- **Material for this exercise**

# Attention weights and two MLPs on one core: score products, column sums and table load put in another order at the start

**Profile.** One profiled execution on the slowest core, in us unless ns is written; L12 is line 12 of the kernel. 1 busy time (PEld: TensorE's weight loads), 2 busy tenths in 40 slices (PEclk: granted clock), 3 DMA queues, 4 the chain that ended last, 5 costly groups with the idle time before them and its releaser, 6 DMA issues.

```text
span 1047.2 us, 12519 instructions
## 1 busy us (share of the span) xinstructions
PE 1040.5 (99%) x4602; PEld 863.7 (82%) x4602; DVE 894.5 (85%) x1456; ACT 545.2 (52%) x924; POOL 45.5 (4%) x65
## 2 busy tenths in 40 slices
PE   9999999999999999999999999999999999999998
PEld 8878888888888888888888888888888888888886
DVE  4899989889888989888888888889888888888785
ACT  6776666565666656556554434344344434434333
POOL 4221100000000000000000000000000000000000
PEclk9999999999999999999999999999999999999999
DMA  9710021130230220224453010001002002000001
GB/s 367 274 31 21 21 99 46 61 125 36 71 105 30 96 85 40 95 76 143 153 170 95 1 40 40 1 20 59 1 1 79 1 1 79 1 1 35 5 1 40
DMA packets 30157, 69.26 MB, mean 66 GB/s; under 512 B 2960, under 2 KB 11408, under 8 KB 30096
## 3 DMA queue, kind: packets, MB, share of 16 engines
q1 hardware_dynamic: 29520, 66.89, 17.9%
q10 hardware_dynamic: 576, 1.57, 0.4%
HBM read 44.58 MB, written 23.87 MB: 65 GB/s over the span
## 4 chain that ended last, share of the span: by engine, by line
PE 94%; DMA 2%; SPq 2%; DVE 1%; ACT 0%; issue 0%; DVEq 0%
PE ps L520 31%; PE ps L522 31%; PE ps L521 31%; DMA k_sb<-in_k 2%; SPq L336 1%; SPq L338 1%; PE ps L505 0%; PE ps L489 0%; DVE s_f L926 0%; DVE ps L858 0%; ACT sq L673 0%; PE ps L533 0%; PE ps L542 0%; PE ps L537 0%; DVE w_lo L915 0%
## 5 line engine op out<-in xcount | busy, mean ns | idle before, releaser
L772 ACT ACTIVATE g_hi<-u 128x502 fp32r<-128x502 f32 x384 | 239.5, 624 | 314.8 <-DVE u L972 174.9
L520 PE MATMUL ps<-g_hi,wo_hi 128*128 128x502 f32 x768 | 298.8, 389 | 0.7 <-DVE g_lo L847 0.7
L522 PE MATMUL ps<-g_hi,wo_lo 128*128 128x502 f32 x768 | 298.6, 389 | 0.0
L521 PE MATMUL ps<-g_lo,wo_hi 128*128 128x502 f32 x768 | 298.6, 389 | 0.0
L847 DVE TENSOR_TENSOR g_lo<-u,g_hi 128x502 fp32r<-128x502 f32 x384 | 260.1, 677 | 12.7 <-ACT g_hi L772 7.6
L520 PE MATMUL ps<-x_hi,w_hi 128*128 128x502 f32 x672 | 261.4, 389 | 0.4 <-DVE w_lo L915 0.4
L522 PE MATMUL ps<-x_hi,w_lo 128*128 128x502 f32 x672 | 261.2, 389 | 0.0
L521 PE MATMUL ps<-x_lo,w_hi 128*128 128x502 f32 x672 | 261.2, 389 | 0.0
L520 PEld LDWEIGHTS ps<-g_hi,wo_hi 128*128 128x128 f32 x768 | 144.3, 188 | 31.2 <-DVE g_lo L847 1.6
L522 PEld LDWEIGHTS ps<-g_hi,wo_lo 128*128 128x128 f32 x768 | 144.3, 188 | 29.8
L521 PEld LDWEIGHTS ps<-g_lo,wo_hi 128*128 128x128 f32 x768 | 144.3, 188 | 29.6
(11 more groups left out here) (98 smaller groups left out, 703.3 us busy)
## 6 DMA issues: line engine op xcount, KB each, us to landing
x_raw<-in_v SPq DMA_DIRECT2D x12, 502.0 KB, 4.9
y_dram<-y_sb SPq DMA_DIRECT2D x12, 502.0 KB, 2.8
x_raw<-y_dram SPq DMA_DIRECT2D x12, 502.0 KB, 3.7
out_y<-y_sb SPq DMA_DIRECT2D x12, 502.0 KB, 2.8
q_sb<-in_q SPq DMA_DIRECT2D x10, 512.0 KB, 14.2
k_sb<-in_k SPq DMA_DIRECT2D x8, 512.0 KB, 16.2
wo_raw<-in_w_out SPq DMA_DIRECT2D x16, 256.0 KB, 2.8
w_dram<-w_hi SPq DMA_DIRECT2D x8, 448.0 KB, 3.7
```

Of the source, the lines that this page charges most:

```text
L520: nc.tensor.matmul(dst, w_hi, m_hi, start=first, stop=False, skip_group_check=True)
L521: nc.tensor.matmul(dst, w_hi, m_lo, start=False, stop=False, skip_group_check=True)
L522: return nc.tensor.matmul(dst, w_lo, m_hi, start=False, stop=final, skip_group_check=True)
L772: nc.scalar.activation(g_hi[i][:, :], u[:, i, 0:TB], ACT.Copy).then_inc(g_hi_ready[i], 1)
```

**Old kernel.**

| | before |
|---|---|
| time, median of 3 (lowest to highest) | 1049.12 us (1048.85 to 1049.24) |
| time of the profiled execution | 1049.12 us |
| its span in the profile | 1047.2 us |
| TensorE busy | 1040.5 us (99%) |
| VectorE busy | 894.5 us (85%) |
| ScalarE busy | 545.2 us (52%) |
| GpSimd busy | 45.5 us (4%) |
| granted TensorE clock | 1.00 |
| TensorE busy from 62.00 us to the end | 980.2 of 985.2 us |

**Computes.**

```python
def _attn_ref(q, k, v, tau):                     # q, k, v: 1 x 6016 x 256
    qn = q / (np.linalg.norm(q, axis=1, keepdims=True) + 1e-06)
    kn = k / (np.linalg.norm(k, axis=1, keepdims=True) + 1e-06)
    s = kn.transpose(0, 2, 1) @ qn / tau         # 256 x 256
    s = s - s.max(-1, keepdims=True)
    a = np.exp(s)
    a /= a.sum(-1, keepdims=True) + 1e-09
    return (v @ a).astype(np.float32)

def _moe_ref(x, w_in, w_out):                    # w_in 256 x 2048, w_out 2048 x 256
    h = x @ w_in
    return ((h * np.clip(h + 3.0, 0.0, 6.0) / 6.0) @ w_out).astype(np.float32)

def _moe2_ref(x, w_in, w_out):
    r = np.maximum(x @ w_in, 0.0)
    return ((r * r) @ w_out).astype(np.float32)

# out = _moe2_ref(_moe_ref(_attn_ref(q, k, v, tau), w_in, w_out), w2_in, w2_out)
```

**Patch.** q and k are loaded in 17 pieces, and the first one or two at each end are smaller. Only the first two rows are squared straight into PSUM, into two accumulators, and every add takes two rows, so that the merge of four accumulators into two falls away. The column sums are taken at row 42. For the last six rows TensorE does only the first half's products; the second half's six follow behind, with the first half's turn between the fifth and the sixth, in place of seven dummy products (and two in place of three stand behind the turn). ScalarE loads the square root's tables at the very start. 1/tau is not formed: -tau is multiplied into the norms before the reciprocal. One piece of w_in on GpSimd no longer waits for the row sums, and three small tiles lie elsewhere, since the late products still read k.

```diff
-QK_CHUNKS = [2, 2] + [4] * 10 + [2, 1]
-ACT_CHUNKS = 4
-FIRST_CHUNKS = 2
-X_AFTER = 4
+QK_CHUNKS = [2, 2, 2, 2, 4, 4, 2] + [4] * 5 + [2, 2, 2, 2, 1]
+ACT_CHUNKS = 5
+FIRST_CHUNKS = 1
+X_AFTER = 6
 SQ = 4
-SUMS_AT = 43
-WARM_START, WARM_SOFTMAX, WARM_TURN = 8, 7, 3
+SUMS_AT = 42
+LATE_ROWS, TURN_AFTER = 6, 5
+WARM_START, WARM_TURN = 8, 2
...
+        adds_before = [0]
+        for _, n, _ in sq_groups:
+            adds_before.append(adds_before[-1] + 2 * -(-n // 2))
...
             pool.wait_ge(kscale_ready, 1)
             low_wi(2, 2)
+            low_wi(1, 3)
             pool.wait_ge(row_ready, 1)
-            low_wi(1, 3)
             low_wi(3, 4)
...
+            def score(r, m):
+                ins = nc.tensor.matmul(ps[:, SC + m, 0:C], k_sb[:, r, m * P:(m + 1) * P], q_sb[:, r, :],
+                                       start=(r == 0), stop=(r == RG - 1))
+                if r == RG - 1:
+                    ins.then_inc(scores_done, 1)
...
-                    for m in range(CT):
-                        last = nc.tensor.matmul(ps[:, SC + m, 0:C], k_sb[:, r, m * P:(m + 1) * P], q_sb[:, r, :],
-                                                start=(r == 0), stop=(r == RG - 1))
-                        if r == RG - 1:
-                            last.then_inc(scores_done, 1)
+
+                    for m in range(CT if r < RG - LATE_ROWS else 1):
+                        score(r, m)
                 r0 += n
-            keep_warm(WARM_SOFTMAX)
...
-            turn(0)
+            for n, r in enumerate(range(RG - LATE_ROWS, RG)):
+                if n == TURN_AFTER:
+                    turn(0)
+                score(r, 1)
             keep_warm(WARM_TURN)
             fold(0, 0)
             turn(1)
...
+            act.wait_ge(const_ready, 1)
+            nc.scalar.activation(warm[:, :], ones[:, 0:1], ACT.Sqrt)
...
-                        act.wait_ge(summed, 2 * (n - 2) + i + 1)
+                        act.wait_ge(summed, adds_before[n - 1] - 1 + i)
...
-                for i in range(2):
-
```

- **What to do**
Above are the entries; copy out every line among them that contains the word "activation".

- **Result for this task**
L772: nc.scalar.activation(g_hi[i][:, :], u[:, i, 0:TB], ACT.Copy).then_inc(g_hi_ready[i], 1)
+            nc.scalar.activation(warm[:, :], ones[:, 0:1], ACT.Sqrt)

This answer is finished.